West of that was a large tract of pasture owned by Hennepin County and occupied in summer by a herd of black angus cattle. In autumn, they would be trucked away to barns and corrals near the Home for Boys. (The county had another close-by livestock business, too, where edible garbage from the Glen Lake Tuberculosis Sanatorium was fed to a hog operation stashed in the woods off Indian Chief Road.)
This wilderness was my far North. One could legally hunt there with shotguns and rifles, and trap animals for their fur.

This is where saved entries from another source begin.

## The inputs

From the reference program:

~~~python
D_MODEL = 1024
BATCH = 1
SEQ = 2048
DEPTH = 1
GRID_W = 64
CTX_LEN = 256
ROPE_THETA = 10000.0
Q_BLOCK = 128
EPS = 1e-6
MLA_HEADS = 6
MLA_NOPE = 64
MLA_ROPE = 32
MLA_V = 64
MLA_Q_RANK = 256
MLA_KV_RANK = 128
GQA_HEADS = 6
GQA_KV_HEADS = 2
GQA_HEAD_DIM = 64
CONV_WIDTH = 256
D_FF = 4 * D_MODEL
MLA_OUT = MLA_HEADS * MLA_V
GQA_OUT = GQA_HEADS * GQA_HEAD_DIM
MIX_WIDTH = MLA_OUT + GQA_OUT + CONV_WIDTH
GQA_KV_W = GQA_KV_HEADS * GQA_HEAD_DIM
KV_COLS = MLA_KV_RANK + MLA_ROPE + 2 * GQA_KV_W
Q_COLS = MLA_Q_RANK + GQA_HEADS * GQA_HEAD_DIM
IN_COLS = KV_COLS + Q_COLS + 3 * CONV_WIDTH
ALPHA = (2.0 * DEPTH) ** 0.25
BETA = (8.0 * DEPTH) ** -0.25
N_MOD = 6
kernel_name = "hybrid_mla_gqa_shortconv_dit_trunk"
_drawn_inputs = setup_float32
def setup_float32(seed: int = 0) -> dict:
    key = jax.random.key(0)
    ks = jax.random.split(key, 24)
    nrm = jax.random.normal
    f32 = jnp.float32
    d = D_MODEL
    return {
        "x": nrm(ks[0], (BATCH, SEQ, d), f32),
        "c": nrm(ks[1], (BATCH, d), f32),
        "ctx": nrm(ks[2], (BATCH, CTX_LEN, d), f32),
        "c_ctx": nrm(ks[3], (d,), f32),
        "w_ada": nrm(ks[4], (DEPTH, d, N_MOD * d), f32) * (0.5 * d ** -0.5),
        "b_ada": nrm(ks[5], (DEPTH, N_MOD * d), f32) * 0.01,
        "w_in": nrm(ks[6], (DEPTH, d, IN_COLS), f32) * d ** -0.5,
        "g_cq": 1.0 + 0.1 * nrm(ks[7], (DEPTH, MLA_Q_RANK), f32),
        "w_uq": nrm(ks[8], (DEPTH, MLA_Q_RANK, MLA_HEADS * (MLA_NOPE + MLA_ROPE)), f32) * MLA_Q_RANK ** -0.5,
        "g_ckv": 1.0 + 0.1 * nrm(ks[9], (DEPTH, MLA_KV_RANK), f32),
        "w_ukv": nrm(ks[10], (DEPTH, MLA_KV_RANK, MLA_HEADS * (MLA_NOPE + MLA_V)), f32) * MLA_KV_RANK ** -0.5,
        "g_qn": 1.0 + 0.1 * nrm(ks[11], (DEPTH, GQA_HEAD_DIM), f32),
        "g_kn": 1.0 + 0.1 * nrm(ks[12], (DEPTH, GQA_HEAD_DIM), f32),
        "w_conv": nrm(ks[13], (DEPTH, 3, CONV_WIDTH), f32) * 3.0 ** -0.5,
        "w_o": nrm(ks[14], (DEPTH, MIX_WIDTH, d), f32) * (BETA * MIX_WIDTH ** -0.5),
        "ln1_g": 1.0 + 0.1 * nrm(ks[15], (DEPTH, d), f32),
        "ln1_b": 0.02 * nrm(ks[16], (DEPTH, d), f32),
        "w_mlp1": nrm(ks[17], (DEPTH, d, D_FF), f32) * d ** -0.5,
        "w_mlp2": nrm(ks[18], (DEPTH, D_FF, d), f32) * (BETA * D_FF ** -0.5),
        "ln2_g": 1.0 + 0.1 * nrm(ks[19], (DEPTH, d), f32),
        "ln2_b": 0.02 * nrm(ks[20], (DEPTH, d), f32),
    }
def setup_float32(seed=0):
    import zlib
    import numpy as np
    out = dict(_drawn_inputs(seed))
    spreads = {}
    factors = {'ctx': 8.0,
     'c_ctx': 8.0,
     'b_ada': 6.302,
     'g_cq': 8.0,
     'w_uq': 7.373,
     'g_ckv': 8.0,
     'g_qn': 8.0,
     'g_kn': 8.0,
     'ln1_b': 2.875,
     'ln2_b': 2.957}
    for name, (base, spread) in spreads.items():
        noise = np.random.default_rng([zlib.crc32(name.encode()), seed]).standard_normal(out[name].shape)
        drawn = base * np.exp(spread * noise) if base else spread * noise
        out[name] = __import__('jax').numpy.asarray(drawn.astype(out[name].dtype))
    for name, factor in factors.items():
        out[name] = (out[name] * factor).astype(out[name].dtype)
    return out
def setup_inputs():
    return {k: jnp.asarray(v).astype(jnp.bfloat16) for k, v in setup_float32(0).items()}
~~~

A No. 0 long spring trap hung in the basement of our small home on 9th Avenue N. in Hopkins. I never did find out why my dad had it. But I wanted to use it to catch animals for their fur. I could be a trapper like a guy in a movie I saw. And furs sold for money, which was in short supply in our home, overpopulated with six kids and a grandmother.
The older brother of one of my friends told stories about the value of fur. His name was Emmett and he had a lot of traps. More important, he actually made money selling muskrat pelts.
One Saturday in mid-October, I began my one-trap venture. The pasture was a couple of miles from my home, an easy hike with my trusty dog, Happy. Like Stewart Granger in the 1952 movie "The Wild North," we would make big money catching fur. Happy was no sled dog, but he was all I had. And he liked to go into the bush.
While I didn't have any experience trapping, I had learned a lot about tracks and the woods. I had scoured every inch of this 150-acre site for years. And it wasn't long that I found the perfect spot to make my first set.